Metadata-Version: 2.1
Name: scdhelper
Version: 0.1.1
Summary: A Python package for handling Slowly Changing Dimension
Author: Krishnanand A
Author-email: krishnanand654@gmail.com
Classifier: Programming Language :: Python :: 3
Classifier: License :: OSI Approved :: MIT License
Classifier: Operating System :: OS Independent
Requires-Python: >=3.6
Description-Content-Type: text/markdown
Requires-Dist: pandas

# Slowly Changing Dimension (SCD) Type 2 Implementation

## Overview
This document provides a guide to implementing **Slowly Changing Dimension (SCD)** using the `scdhelper` package in Python.

## Prerequisites
Ensure you have the necessary dependencies installed.

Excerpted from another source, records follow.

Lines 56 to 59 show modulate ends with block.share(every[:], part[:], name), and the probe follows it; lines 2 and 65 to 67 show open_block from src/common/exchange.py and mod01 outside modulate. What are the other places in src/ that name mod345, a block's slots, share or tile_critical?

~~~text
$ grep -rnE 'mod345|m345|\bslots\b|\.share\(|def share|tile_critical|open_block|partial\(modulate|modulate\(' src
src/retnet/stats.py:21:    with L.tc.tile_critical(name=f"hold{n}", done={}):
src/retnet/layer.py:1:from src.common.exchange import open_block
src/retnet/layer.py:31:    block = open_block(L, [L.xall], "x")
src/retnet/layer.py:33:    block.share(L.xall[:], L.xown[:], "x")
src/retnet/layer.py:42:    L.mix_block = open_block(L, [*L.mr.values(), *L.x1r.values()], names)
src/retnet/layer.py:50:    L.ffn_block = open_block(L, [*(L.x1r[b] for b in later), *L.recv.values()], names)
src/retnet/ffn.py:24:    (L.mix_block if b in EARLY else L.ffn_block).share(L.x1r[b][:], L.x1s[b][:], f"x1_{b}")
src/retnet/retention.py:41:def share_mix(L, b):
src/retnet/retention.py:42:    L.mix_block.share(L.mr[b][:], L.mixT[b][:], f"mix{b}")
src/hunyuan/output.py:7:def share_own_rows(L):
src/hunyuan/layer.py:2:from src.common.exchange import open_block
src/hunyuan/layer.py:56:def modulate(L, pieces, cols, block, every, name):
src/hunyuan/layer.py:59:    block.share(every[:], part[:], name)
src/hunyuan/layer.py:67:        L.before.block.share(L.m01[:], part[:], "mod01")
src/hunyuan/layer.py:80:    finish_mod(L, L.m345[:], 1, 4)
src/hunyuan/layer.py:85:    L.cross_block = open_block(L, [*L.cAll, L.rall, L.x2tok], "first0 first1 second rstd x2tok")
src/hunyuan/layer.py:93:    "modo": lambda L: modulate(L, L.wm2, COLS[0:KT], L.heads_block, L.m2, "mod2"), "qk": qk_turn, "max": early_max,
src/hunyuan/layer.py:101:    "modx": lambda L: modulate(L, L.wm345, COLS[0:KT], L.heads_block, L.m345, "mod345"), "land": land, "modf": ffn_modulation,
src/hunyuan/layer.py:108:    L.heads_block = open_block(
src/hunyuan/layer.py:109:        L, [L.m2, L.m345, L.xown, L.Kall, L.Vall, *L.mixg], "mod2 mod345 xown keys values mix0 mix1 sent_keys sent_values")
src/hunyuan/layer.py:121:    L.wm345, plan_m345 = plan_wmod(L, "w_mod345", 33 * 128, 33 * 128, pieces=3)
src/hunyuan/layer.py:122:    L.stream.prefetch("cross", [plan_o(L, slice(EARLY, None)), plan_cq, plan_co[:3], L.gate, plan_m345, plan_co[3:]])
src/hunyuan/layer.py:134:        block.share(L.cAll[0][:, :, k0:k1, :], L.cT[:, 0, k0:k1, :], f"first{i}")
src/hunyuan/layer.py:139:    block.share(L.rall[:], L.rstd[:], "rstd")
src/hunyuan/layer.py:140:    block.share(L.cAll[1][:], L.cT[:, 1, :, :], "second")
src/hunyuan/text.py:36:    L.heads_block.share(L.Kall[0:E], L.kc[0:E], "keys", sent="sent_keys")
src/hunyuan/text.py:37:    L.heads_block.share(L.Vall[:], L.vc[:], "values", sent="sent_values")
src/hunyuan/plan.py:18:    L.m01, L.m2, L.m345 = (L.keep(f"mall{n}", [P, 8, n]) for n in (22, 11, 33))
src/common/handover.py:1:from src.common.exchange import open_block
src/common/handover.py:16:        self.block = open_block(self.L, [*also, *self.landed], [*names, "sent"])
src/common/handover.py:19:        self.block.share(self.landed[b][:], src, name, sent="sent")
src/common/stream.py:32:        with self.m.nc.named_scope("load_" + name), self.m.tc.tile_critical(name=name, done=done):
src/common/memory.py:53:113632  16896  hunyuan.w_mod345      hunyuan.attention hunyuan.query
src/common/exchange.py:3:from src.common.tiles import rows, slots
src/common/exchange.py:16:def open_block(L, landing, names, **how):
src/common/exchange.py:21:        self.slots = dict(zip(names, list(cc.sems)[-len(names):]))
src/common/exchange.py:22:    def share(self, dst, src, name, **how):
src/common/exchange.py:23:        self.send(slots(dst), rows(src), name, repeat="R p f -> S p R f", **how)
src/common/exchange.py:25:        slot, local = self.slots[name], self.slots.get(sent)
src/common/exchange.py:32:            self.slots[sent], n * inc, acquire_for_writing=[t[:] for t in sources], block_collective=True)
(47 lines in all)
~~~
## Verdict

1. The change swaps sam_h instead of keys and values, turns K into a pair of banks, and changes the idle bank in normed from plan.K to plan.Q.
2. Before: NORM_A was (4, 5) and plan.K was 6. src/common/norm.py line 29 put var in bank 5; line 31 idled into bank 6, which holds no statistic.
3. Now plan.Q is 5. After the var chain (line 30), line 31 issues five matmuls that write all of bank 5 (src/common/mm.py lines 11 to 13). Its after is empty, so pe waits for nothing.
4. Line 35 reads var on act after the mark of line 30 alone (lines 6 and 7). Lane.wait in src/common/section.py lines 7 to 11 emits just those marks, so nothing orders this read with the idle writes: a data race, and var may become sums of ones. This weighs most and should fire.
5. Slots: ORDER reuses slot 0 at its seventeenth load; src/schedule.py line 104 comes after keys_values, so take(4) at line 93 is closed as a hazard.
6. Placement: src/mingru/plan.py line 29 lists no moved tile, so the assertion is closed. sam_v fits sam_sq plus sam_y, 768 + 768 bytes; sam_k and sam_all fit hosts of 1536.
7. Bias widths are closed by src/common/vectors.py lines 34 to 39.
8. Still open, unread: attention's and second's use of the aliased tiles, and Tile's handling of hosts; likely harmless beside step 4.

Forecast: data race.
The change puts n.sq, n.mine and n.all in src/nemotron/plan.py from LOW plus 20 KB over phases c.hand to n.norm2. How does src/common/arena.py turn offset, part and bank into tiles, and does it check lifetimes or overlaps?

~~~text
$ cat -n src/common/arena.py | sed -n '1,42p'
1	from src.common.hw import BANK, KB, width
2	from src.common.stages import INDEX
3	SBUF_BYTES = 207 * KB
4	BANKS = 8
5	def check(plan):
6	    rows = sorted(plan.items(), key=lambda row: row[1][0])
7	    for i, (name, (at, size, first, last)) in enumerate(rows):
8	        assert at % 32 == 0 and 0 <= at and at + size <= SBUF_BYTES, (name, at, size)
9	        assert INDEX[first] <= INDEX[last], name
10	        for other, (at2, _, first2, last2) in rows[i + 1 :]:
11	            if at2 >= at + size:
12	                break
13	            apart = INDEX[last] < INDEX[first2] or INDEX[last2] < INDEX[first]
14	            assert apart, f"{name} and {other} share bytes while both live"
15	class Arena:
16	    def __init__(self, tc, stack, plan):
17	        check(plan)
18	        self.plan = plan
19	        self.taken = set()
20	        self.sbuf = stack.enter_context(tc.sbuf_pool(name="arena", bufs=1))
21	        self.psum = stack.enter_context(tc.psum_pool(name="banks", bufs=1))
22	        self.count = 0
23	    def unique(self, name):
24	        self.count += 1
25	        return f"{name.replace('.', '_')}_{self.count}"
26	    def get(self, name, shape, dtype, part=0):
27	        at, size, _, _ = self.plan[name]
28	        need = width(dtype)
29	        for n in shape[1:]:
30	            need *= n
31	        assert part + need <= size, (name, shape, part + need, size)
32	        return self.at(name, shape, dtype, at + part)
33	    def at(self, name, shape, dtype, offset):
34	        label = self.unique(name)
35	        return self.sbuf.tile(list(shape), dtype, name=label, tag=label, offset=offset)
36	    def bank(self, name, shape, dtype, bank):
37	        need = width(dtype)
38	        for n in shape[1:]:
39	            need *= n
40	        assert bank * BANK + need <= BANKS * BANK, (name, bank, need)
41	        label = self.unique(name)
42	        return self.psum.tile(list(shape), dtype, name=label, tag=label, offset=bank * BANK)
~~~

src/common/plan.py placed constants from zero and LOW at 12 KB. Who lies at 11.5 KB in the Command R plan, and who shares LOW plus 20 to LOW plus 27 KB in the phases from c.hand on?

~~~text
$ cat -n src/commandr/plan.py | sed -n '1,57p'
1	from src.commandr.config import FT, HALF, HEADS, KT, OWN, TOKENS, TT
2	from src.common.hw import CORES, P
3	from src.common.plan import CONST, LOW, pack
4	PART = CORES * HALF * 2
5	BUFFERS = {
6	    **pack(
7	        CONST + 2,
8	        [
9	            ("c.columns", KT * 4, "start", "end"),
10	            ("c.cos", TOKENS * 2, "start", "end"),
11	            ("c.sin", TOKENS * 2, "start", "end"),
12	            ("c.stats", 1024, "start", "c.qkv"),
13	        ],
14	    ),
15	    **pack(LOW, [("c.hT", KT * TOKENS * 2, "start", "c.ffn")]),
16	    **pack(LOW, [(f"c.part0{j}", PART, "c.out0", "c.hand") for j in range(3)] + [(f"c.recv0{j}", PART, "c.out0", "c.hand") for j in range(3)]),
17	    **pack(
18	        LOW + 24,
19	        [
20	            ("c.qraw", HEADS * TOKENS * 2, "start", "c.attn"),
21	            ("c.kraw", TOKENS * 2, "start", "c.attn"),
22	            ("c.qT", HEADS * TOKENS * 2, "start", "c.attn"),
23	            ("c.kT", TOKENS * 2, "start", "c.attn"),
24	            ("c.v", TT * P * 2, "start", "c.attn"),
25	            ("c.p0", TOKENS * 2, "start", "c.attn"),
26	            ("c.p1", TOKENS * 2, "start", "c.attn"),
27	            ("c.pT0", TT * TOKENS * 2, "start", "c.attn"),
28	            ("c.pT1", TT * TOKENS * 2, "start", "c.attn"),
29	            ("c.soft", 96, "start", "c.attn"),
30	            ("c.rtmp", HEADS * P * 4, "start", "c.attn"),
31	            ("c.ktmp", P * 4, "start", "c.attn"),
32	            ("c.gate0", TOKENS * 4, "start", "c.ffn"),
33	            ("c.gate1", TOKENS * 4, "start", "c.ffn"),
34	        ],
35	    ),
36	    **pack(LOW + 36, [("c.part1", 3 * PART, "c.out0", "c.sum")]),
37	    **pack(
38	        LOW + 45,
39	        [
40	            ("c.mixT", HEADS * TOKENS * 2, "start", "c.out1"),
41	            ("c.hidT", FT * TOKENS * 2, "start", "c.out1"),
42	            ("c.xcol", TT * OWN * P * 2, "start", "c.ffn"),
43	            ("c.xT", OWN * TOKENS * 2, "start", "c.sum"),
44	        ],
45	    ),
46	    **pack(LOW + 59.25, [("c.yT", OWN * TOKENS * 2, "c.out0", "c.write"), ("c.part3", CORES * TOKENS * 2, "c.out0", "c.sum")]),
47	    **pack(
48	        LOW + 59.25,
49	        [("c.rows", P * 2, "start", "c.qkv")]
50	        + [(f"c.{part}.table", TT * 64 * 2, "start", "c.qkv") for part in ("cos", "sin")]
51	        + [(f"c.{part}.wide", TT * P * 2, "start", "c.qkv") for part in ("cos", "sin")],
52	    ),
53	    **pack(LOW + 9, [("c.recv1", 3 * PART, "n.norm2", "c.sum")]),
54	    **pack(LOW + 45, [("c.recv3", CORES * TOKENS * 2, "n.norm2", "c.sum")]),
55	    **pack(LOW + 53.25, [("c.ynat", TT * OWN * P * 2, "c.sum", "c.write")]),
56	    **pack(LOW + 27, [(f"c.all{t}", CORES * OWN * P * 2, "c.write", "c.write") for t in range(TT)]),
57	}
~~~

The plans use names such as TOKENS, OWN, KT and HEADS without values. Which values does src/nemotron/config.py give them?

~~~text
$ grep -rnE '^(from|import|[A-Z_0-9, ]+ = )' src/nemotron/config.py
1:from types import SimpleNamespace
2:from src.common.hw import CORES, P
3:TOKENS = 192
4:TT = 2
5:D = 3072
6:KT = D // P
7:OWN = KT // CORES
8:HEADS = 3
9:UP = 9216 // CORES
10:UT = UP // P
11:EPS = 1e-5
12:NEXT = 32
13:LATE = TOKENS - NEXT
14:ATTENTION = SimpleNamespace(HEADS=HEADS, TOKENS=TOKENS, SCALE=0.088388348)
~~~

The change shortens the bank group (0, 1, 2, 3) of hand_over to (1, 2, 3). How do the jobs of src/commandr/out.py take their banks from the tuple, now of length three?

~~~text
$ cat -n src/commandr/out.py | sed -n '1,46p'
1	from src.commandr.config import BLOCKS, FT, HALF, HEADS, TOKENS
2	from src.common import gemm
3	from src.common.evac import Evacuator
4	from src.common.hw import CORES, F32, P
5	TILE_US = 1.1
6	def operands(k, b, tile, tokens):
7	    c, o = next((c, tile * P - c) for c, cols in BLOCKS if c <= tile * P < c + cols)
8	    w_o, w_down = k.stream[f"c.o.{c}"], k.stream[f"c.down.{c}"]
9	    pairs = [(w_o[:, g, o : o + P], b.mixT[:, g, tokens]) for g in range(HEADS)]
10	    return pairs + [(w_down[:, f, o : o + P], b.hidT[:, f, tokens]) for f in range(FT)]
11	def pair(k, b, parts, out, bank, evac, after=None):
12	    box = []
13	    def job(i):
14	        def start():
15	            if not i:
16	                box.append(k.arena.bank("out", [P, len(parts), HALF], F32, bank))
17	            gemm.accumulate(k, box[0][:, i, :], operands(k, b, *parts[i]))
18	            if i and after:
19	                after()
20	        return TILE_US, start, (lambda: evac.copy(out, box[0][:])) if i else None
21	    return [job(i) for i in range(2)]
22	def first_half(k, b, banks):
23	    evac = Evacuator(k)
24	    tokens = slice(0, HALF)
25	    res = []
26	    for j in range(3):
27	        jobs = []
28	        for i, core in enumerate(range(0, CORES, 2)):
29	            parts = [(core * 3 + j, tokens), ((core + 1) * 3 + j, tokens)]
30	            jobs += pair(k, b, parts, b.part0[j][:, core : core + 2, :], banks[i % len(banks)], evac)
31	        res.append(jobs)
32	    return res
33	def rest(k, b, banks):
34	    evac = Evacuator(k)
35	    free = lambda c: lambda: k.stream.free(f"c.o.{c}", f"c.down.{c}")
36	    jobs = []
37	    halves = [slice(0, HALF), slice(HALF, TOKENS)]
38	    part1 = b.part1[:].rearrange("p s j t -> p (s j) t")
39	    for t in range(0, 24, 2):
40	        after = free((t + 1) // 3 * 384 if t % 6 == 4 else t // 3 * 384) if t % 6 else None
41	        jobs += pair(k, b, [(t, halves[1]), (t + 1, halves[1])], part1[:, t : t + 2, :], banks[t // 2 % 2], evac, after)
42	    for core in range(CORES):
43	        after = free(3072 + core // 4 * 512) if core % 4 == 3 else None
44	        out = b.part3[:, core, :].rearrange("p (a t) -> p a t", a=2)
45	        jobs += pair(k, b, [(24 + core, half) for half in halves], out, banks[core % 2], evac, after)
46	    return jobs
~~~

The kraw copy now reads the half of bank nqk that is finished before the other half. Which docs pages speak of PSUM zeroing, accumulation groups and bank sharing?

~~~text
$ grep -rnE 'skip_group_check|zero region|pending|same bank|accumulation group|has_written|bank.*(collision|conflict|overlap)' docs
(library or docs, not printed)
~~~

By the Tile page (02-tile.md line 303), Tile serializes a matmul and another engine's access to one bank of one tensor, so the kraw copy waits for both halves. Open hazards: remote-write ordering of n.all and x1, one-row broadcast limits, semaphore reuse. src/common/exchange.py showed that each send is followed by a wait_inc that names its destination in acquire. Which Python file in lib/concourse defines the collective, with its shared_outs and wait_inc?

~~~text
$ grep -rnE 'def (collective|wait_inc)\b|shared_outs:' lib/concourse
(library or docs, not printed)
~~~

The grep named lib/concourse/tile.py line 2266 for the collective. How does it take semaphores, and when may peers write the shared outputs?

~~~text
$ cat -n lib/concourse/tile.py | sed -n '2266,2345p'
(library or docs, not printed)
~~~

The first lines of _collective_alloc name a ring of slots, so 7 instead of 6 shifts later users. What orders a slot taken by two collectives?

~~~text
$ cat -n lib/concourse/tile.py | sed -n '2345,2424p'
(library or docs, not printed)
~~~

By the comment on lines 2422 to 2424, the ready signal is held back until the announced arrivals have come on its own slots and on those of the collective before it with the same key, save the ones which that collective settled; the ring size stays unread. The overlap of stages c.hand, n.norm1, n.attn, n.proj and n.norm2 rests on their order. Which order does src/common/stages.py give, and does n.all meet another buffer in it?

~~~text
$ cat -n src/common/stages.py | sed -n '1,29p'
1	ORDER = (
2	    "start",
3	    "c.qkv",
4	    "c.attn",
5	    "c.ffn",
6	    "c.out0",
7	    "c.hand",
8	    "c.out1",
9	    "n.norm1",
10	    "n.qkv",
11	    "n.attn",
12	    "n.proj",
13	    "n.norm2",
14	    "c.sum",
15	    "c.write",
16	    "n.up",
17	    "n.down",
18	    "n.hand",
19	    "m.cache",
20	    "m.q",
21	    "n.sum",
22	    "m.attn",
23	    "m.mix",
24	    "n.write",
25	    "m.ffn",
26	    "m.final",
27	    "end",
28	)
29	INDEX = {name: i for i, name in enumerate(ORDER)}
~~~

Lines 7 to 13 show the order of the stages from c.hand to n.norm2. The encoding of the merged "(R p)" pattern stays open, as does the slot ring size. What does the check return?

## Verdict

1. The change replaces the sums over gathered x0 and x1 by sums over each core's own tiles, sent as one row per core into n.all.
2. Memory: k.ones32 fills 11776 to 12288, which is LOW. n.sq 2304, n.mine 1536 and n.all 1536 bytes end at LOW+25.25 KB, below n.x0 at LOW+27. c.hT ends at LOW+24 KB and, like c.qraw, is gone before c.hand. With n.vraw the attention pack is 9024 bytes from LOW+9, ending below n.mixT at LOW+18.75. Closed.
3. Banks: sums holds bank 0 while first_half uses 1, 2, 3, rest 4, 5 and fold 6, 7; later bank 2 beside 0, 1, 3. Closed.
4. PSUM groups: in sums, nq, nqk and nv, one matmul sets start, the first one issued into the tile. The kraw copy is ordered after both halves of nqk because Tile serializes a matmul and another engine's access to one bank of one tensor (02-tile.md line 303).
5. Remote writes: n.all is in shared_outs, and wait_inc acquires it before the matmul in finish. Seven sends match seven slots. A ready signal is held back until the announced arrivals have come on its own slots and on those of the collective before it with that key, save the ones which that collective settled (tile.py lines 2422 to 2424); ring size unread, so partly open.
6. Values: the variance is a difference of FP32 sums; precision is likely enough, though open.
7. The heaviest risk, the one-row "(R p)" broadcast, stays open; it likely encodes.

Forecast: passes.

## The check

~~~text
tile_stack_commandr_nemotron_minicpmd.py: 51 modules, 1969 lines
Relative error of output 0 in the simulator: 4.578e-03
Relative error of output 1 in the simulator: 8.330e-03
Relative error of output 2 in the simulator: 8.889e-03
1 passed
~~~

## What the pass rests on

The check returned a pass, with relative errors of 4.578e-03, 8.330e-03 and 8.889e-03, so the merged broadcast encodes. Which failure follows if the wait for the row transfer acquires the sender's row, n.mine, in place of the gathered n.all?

If the `scdhelper` package is not already installed, install it using:

```bash
pip install scdhelper
```

## SCD Type 2 Module
SCD Type 2 is used to track historical changes to data by maintaining multiple versions of records with effective start and end dates.

## Implementation

### 1. Import Required Libraries
```python
import pandas as pd
from scdtype2 import SCDType2
```

### 2. Prepare Data
Create two DataFrames:
- `df1`: Existing records (historical data)
- `df2`: Incoming records (new updates)

#### Sample Data
```python
data1 = {
    "id": [1, 2],
    "name": ["John", "Alice"],
    "address": ["NY", "LA"],
    "inserted_date": ["2024-01-01", "2024-01-05"],
    "end_date": [None, None],
    "is_current": [1, 1]
}

data2 = {
    "id": [1, 2],
    "name": ["John", "Alice"],
    "address": ["SF", "LA"]
}

df1 = pd.DataFrame(data1)
df2 = pd.DataFrame(data2)
```

### 3. Define SCD Type 2 Logic
```python
scd = SCDType2(
    key_columns=["id"],
    tracked_columns=[col for col in df1.columns if col not in ["id"]],
    start_date_column="inserted_date",
    end_date_column="end_date",
    is_current_column="is_current"
)
```

### 4. Apply SCD Type 2
```python
updated_df = scd.apply(df1, df2)
```

### 5. View Results
```python
print(updated_df)
```

## Explanation
1. **Primary Key (`id`) Exclusion**
   - The `id` column uniquely identifies a record and does not change over time.
   - It is **excluded from `tracked_columns`** to ensure only actual data changes trigger new versions.

2. **Tracked Columns**
   - All columns except `id` are monitored for changes.
   - If a change is detected, a new record is inserted, and the previous record is marked as inactive.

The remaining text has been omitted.